Hoje, com tudo isso tão à disposição, fica muito difícil entender COMO é que nós fazíamos pra conseguir estudar, trabalhar e nos relacionar com as pessoas. Imagine ter que esperar que a pessoa estivesse num determinado local (sabido) pra poder falar com ela, já que não havia telefonia móvel, apenas fixa. Namorar pelo telefone era uma graça. Você ocupava o telefone da casa e o povo todo ficava te xingando e reclamando.
Mas o hoje virou ontem e o amanhã virou hoje e as novas tecnologias estão aí, facilitando a nossa vida. Mas a que ponto? É sobre isso que este texto pretende tratar.
Estamos na aurora de um novo tempo. A era da comunicação chegou e com ela, seus excessos. Antes, pecava-se pela falta de informação; hoje, pelo excesso. O excesso de informação nos deixou cínicos e sem tempo de sentir empatia pelo próximo. O maior e mais visível reflexo moderno desta constatação é o fenômeno moderno chamado FAKE NEWS, que é o equivalente digital à calúnia e ao linchamento. Mas vamos aos dados:
Hoje, o Facebook conta com mais de dois bilhões de usuários no mundo, sendo 127 milhões apenas no Brasil. Isso representa quanse dois terços da população! Supera inclusive o número de usuários do WhatsApp, com 120 milhões de usuários. Este último alcançou a marca de 1,5 bilhão de usuários ativos por mês: são 60 bilhões de envios todos os dias!

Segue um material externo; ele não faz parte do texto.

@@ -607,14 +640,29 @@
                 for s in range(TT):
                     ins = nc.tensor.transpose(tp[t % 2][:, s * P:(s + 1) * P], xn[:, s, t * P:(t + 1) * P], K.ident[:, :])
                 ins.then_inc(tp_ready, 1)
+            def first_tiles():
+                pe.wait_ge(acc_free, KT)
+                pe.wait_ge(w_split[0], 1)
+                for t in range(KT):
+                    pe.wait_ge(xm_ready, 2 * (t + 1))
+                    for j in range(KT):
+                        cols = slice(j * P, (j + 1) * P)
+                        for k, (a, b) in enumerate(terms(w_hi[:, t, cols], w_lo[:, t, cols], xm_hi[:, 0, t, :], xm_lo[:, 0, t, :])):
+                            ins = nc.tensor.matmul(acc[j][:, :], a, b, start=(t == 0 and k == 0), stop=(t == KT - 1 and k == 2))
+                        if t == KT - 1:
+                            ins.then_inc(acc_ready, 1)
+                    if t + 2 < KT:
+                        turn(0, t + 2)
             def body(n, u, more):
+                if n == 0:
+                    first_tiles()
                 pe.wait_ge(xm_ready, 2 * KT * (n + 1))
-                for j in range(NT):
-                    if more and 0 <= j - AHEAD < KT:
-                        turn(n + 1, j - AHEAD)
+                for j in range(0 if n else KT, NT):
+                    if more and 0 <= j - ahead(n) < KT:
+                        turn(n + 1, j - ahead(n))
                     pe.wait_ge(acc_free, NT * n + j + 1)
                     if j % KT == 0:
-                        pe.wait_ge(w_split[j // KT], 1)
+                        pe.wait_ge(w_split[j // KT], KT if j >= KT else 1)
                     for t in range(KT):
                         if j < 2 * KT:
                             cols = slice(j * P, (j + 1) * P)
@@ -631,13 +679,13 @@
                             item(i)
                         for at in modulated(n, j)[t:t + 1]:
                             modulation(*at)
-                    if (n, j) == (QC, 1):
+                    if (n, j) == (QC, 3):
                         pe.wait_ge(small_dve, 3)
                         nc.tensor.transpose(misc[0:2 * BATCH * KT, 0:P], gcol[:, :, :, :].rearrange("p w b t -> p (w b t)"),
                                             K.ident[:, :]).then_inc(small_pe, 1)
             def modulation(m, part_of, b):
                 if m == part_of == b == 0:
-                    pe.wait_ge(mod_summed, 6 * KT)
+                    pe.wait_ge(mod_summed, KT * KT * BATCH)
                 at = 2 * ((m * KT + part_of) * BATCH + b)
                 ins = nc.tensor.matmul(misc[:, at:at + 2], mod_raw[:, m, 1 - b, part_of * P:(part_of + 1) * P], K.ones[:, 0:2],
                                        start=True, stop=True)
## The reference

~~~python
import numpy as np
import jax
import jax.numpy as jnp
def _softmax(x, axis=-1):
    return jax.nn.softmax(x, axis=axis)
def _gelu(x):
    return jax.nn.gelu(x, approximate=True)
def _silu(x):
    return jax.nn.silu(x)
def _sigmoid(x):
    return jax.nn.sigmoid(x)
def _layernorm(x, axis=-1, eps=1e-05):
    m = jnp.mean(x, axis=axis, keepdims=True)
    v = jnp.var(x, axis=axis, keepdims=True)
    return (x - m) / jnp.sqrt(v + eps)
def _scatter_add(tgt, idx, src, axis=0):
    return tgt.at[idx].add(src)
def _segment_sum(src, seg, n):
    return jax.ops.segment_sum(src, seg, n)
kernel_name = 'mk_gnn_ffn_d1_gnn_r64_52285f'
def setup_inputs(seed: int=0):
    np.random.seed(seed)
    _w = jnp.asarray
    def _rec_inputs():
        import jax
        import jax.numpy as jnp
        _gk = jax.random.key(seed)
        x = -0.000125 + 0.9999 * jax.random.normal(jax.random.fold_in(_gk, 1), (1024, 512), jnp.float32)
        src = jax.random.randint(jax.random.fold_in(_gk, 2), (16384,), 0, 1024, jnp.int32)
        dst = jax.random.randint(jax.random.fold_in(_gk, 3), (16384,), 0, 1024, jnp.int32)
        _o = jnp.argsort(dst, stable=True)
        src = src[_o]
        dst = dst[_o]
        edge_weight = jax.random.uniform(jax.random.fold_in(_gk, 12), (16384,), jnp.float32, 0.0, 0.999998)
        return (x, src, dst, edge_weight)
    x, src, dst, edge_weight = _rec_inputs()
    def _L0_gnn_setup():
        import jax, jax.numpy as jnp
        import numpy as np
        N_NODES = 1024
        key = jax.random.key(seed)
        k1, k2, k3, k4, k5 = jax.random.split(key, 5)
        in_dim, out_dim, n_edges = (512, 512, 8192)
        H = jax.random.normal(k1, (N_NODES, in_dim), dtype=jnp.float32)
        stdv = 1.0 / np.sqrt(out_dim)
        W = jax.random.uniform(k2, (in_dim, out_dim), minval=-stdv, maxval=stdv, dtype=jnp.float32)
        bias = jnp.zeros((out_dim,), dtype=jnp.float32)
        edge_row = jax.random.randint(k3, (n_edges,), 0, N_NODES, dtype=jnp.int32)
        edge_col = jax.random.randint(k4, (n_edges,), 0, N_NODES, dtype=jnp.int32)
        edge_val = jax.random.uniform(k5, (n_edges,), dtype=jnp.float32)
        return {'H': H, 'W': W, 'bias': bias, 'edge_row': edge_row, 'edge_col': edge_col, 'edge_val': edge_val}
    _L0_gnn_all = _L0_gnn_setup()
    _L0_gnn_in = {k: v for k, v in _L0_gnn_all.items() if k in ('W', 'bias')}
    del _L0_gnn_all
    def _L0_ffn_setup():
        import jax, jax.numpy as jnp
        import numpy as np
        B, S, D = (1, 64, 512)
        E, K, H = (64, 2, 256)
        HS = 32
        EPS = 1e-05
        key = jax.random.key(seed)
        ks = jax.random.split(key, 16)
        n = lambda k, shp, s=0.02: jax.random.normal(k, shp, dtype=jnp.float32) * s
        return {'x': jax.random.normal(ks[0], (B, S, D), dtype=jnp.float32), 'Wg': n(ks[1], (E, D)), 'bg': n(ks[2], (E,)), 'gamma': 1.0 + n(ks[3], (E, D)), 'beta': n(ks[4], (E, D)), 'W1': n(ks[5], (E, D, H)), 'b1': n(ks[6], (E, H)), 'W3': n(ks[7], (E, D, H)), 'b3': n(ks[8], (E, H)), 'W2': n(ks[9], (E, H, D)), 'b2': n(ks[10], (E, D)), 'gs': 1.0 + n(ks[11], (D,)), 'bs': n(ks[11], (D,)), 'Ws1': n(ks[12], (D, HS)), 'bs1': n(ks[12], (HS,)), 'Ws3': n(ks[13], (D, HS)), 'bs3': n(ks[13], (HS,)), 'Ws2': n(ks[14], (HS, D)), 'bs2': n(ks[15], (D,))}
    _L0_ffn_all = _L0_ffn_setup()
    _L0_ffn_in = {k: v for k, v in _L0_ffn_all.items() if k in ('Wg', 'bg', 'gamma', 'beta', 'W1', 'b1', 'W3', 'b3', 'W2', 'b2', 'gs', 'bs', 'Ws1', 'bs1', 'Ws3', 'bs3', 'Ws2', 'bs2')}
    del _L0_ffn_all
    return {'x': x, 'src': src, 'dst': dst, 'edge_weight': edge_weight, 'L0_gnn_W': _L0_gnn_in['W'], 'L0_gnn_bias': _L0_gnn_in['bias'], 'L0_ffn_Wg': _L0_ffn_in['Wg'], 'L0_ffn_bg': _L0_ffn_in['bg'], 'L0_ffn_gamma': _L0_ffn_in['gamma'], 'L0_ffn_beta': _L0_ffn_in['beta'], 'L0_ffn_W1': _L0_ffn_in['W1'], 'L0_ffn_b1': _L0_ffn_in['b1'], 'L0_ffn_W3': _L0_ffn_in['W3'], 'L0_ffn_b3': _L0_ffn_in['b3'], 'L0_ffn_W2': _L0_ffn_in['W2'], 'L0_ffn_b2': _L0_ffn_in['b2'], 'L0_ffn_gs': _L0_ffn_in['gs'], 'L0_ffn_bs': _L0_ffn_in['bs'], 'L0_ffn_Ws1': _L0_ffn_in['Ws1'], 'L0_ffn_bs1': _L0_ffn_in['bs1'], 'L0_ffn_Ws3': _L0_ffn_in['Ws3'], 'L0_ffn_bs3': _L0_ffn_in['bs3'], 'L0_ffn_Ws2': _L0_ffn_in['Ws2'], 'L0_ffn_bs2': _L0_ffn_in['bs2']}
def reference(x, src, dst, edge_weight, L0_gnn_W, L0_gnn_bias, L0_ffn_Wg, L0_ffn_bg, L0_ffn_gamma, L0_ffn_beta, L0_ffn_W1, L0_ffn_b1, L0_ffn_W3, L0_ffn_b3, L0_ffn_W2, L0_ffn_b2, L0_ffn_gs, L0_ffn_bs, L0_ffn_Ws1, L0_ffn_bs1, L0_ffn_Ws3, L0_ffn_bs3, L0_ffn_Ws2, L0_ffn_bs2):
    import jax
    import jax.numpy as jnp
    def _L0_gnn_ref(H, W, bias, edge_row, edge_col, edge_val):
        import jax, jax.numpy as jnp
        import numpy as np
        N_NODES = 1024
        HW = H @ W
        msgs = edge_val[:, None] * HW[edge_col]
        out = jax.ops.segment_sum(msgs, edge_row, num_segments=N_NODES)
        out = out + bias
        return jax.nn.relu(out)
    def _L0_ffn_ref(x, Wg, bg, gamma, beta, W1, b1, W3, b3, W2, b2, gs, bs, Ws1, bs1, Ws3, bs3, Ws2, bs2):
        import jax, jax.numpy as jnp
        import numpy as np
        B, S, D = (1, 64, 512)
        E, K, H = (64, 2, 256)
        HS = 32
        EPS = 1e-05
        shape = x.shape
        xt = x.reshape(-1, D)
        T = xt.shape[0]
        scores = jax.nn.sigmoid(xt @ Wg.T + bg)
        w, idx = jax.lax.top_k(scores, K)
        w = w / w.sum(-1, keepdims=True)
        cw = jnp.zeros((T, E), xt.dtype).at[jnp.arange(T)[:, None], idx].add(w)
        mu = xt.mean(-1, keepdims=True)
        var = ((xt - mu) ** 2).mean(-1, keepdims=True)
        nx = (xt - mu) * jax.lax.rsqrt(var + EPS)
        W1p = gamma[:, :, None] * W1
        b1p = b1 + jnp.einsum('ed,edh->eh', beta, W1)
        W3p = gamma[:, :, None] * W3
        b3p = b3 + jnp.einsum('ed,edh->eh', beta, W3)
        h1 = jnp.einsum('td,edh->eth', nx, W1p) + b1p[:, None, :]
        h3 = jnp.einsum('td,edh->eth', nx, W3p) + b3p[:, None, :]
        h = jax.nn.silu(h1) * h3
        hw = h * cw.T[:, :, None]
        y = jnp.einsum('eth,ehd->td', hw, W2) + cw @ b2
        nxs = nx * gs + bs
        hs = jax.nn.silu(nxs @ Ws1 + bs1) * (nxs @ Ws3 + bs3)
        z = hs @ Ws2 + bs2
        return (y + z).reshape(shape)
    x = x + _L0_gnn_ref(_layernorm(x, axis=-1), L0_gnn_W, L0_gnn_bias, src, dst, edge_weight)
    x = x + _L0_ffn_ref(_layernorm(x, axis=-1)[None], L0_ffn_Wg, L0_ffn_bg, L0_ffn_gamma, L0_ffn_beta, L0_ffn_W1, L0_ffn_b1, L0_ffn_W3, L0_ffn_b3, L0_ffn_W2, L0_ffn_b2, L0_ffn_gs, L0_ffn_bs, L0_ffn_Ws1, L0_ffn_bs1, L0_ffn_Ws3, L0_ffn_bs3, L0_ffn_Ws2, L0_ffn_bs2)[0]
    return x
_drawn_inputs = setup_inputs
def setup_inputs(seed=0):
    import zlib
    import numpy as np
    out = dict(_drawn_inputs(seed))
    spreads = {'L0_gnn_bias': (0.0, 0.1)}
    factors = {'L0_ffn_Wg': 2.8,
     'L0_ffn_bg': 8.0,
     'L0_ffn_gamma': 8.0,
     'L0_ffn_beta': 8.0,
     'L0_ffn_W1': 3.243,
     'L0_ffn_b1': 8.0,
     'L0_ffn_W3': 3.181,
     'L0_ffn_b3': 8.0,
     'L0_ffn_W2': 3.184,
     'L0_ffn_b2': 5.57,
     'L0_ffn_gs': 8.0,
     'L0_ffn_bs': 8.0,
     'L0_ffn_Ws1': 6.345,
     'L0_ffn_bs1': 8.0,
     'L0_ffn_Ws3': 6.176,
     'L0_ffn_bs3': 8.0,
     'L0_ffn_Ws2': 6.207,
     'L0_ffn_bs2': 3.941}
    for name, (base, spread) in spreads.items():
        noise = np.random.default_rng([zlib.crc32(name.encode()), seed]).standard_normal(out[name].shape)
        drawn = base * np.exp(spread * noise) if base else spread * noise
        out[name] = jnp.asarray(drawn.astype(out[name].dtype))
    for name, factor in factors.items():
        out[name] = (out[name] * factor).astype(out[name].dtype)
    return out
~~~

Esses poucos dados servem apenas pra que você, leitor, perceba o tamanho que a coisa está tomando. Sempre me proponho a escrever sobre o que eu considero relevante para nossa cidade e região, por isso resolvi escrever sobre um fenômeno que vem tomando conta dos debates políticos em Parauapebas e região: os grupos de WhatApp.
Esse recurso de uma das ferramentas de rede social mais populares do mundo tem se mostrado cada vez mais ativo e importante pra interligar pessoas e ideias e isso é muito bom, já que há enorme comodidade em poder ver tudo o que se deseja (pessoas, autoridades, notícias e debates) em um só lugar, não é mesmo? Porém, hoje o que eu observo é que muitas pessoas vêm tentando fazer disso um trampolim político para alavancar (ou derrubar, conforme o caso), carreiras e reputações.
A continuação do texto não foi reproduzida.